Security stumped round the lobby a couple of times, checked that the door wasn't damaged, opened a walk-in cupboard to make sure he wasn't in there hiding. They didn't bother looking behind the desk because who in his right mind would choose to rely on such pathetically inadequate cover? One of them shut the alarm up. They stopped, looked at each other and got back in the lift. Going up, two, three, four, fifty-seven, seventy, seventy-three . . .
Just for the hell of it, Duncan tried the door again. This time he took the longest run-up he could fit into the lobby. When the moment came to jump, he hurled himself into the air like a leaping salmon. He bounced back so hard that he ricocheted off a wall before hitting the floor. The stupid alarm went off again, of course.
Ting
, said the lift, smugly. Going down.
He picked up the desk and hurled it at the door. Fortunately, he had the good sense to duck a split second later.

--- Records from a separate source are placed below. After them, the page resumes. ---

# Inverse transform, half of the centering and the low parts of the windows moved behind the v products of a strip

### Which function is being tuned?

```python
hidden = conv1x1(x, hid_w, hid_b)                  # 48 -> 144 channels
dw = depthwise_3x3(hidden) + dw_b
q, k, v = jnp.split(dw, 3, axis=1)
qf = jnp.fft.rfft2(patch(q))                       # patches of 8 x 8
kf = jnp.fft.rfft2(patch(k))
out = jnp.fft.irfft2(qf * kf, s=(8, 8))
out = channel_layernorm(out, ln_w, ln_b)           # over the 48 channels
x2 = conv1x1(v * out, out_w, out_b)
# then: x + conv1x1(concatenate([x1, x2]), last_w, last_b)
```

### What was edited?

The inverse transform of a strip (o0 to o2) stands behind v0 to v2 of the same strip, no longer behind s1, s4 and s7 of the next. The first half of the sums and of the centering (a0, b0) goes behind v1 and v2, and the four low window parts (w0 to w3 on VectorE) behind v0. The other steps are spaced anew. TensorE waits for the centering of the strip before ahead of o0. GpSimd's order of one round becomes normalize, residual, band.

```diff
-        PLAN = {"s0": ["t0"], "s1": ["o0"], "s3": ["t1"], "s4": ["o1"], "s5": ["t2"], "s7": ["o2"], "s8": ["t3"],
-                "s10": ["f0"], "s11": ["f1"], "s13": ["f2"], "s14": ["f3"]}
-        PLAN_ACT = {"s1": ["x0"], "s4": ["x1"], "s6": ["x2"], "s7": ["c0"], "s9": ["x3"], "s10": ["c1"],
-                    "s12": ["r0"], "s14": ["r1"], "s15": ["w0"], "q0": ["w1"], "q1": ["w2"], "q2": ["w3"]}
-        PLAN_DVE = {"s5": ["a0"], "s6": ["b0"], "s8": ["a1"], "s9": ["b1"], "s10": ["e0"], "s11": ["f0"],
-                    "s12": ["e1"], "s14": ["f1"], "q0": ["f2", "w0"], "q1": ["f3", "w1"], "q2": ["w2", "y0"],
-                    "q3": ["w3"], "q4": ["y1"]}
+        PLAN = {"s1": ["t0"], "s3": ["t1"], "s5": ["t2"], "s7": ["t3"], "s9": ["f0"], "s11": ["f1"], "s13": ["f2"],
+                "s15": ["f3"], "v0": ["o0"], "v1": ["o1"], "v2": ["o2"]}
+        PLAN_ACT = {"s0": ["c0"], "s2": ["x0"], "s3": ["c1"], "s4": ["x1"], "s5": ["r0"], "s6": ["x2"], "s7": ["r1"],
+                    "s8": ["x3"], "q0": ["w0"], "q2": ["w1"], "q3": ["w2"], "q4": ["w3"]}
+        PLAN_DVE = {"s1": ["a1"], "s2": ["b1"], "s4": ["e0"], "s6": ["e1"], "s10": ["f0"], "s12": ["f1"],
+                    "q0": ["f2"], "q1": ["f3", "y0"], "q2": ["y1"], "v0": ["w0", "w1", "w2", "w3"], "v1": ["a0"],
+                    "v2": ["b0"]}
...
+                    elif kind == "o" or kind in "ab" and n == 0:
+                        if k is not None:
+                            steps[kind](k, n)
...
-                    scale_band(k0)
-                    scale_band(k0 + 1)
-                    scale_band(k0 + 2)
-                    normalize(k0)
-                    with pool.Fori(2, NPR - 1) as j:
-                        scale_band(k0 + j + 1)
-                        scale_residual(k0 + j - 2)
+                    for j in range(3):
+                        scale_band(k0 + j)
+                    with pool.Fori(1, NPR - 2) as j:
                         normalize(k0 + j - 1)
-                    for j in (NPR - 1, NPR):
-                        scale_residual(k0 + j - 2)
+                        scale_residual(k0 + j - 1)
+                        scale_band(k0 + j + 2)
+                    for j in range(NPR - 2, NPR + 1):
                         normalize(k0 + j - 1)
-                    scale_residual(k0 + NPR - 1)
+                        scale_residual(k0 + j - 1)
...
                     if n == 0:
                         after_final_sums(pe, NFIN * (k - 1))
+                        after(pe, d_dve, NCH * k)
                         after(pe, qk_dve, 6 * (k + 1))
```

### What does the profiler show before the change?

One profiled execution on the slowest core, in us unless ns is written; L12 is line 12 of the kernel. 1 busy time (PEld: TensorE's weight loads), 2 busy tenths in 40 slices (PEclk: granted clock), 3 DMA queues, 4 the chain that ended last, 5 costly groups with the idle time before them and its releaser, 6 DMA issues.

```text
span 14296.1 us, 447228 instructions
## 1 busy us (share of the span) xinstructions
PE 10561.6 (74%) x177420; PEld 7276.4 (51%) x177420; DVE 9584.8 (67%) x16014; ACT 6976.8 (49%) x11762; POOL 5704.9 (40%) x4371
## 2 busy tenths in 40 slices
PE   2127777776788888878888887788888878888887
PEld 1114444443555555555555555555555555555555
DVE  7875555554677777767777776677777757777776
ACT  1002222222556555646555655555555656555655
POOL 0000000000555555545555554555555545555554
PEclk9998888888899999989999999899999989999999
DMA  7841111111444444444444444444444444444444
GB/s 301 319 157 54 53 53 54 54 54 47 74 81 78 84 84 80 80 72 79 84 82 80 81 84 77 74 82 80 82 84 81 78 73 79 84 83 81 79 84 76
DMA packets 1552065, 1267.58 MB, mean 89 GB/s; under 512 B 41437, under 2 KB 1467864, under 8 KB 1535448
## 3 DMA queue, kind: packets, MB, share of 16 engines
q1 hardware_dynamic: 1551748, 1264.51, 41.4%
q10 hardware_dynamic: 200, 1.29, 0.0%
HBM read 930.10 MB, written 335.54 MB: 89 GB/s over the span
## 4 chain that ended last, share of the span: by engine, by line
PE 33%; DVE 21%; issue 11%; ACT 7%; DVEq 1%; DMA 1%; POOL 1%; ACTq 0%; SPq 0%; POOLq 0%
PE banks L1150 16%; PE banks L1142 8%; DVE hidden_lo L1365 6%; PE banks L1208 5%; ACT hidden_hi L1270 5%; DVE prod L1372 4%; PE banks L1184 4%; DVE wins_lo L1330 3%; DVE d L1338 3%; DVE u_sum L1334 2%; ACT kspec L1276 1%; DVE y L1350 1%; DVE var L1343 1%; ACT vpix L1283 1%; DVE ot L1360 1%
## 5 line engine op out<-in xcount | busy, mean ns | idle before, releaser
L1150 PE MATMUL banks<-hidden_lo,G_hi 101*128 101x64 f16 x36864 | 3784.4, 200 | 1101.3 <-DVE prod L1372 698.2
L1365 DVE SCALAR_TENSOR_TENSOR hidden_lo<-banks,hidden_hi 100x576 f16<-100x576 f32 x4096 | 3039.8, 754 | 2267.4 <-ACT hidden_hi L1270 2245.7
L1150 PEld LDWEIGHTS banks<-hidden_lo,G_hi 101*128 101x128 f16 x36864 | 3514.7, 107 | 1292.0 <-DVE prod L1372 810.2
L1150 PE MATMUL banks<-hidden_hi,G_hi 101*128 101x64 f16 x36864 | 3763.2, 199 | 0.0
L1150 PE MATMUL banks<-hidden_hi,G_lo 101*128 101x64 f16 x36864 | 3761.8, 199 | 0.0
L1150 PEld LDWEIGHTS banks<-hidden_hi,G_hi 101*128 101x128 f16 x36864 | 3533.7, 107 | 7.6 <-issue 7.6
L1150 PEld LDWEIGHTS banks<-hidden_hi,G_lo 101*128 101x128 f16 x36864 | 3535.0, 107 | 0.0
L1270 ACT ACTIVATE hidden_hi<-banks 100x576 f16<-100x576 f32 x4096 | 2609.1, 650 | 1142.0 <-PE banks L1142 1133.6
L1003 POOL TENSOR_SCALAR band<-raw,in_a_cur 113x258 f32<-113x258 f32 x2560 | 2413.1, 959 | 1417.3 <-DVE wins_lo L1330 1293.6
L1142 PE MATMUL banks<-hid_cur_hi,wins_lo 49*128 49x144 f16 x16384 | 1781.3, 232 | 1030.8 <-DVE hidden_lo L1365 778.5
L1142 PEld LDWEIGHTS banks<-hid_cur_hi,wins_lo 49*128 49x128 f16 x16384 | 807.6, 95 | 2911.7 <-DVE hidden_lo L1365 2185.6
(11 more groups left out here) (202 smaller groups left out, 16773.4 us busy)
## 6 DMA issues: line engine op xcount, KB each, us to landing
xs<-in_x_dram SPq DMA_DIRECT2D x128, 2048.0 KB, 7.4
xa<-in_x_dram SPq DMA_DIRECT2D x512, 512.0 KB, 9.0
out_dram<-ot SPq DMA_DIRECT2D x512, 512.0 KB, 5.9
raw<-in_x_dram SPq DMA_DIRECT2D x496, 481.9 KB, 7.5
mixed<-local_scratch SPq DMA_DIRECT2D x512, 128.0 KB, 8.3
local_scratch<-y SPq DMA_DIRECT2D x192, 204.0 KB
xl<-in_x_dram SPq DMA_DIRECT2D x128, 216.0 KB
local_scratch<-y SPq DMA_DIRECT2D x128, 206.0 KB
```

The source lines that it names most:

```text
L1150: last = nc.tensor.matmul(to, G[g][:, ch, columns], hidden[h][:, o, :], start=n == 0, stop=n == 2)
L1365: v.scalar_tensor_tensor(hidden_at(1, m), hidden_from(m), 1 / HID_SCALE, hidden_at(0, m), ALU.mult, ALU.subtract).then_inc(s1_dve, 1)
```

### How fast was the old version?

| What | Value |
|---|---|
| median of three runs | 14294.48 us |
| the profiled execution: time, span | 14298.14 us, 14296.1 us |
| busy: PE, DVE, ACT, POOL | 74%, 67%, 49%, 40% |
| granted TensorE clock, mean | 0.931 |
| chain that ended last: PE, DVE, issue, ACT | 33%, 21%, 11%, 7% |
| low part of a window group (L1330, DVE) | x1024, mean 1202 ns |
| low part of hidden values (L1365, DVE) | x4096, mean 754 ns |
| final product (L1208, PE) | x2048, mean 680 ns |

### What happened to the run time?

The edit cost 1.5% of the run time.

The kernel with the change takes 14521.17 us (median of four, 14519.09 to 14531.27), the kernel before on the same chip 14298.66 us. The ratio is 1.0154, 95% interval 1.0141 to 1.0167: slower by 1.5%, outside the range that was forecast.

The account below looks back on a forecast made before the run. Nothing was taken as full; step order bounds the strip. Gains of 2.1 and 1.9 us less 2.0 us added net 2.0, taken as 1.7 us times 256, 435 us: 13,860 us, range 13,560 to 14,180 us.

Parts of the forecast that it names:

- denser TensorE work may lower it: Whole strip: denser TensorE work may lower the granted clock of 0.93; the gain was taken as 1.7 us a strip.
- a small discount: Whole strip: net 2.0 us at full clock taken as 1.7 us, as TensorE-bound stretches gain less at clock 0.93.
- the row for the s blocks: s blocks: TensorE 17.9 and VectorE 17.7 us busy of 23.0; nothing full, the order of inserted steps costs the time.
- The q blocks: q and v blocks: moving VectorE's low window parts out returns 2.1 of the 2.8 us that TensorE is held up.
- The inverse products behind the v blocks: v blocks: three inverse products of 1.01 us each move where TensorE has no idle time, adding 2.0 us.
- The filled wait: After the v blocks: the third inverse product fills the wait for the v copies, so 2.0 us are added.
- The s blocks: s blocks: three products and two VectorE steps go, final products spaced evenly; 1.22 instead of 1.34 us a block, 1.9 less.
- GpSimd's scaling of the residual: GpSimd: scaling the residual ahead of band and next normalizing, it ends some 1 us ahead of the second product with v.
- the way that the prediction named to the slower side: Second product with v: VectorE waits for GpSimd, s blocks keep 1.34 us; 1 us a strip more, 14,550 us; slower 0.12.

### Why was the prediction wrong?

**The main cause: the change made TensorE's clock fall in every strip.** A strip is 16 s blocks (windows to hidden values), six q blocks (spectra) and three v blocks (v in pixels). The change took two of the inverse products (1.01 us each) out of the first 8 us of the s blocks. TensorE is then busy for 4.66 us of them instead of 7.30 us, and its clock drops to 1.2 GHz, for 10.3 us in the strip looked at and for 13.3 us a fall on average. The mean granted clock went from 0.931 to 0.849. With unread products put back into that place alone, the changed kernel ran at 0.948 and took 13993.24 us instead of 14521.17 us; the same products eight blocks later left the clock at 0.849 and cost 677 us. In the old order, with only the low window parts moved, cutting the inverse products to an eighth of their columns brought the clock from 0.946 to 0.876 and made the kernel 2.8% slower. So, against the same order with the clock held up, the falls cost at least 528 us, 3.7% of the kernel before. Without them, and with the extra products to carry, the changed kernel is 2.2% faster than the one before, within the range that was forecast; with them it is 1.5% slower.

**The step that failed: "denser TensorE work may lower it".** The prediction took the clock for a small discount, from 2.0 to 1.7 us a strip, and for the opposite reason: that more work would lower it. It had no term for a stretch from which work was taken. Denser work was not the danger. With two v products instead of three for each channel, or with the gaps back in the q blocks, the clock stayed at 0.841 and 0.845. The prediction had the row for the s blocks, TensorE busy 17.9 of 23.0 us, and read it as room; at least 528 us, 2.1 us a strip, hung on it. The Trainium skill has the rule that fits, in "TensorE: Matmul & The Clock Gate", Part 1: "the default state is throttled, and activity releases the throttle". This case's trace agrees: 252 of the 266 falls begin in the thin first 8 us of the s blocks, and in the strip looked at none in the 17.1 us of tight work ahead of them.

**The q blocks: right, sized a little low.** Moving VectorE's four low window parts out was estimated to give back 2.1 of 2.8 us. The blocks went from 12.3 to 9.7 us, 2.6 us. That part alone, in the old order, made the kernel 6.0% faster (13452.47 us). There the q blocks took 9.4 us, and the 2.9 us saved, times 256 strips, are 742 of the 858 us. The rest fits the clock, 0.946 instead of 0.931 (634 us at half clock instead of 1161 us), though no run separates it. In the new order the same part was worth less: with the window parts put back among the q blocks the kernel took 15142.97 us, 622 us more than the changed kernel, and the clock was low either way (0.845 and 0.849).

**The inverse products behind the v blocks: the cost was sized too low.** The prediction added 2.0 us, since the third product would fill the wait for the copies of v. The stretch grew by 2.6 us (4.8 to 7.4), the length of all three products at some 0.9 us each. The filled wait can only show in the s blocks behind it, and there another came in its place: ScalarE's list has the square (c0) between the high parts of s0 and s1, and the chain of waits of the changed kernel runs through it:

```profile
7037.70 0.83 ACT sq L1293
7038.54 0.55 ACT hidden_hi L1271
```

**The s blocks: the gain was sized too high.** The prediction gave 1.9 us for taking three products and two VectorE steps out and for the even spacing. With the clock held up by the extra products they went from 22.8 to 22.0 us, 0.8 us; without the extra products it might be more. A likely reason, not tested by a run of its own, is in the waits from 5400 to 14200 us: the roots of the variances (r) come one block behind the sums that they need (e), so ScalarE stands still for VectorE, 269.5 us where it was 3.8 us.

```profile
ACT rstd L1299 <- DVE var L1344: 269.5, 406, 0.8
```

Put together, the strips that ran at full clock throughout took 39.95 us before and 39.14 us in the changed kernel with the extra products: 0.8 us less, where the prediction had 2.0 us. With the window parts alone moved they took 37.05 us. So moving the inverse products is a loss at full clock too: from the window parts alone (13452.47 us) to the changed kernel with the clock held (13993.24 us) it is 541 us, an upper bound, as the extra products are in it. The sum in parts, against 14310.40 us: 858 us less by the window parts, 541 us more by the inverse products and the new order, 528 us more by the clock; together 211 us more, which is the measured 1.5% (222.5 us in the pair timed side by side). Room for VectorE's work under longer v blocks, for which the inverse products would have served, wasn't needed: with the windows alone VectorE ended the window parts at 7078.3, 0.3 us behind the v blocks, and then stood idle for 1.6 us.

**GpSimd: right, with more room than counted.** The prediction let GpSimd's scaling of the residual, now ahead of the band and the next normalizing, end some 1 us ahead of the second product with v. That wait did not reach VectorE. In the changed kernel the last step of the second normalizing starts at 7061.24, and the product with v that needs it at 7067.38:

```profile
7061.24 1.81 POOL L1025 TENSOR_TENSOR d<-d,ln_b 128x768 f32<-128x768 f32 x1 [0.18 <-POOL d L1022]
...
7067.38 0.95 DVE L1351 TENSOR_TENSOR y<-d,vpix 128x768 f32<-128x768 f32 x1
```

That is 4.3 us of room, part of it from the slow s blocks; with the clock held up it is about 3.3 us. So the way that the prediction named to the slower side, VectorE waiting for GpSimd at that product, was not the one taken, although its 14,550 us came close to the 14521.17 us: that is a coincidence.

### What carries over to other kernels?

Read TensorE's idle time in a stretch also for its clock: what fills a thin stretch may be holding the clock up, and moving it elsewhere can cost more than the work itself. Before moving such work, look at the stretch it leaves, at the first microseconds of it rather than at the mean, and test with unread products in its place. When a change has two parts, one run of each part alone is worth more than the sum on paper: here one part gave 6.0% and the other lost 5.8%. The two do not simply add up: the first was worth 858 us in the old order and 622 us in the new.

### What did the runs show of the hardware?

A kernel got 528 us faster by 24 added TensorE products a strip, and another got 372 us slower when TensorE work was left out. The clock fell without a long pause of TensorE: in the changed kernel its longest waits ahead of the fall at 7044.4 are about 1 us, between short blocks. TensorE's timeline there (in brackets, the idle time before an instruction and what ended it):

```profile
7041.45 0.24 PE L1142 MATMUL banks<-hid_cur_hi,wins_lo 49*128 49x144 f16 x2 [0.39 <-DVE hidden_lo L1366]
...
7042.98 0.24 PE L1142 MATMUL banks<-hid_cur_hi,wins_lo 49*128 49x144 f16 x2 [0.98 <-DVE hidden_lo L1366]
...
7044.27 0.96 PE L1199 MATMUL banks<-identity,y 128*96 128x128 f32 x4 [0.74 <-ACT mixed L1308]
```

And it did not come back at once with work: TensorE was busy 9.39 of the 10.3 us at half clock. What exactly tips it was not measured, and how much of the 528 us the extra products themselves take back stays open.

He sighed, and picked up the file. Mental note: when they'd finished beating him up, he needed to ask them for another pencil. That'd be a good joke.
He wandered over to the door for one last look before the lift came back down again. He could see George's silver Volvo, glowing orange in the lamplight as though it had been heated in a furnace. Between it and him was a barrier he couldn't even see, but strong enough to make all the difference. A bit like life, really.
Well, he wouldn't be needing the car after all, so there was no point holding on to the keys. It'd just make trouble for someone. He picked up the desk and stood it back upright again, then laid the keys on it where they'd be able to find them.
Keys. Plural.
How had George got into the building?
The big one with the black plastic on it: that was the ignition and door key. A small, flat one: that'd be the petrol cap. The third one - long, silvery, not a car key at all. Surely not.
Oh for crying out loud, Duncan said to himself, and unlocked the glass door.
Ting
went the lift behind him as he wrenched the door open. Not that it mattered. With the keys in his right hand and the file in his left, he hopped through, out of the building, into the street.
And promptly dropped both the keys and the file. He hadn't meant to. It just sort of happened automatically. That's the thing about prehensile fingers and opposable thumbs. You only really miss them when you haven't got them any more.
Instead, he had paws. Four of them.
For a tiny part of a second, he balanced on just two paws. It's a trick that most dogs can do, standing on their hind legs, but only the specially trained ones can keep it up for very long. Of course, Duncan reflected as his forepaws hit the pavement, the window in my office, it's been shuttered for the last couple of cycles. He looked up and saw the full moon, and howled.
Security was right behind him, and dead people aren't afraid of werewolves. Well, the car keys weren't going to be much use now. Duncan grabbed the file in his teeth and broke into a run.
CHAPTER SIXTEEN
I
n Year Ten, the maths teacher had been Mrs Hicks. The letters in front of her name implied that somewhere, at some stage, there had been a Mr Hicks, though nothing was known about him; nevertheless, he'd lodged in Duncan's mind as a paradigm of reckless courage. There must have been a moment (candlelit restaurant, lazy summer afternoon beside the river, bright frosty morning in the park) when he'd turned to her, probably but not necessarily got down on one knee, and asked her to be his wife.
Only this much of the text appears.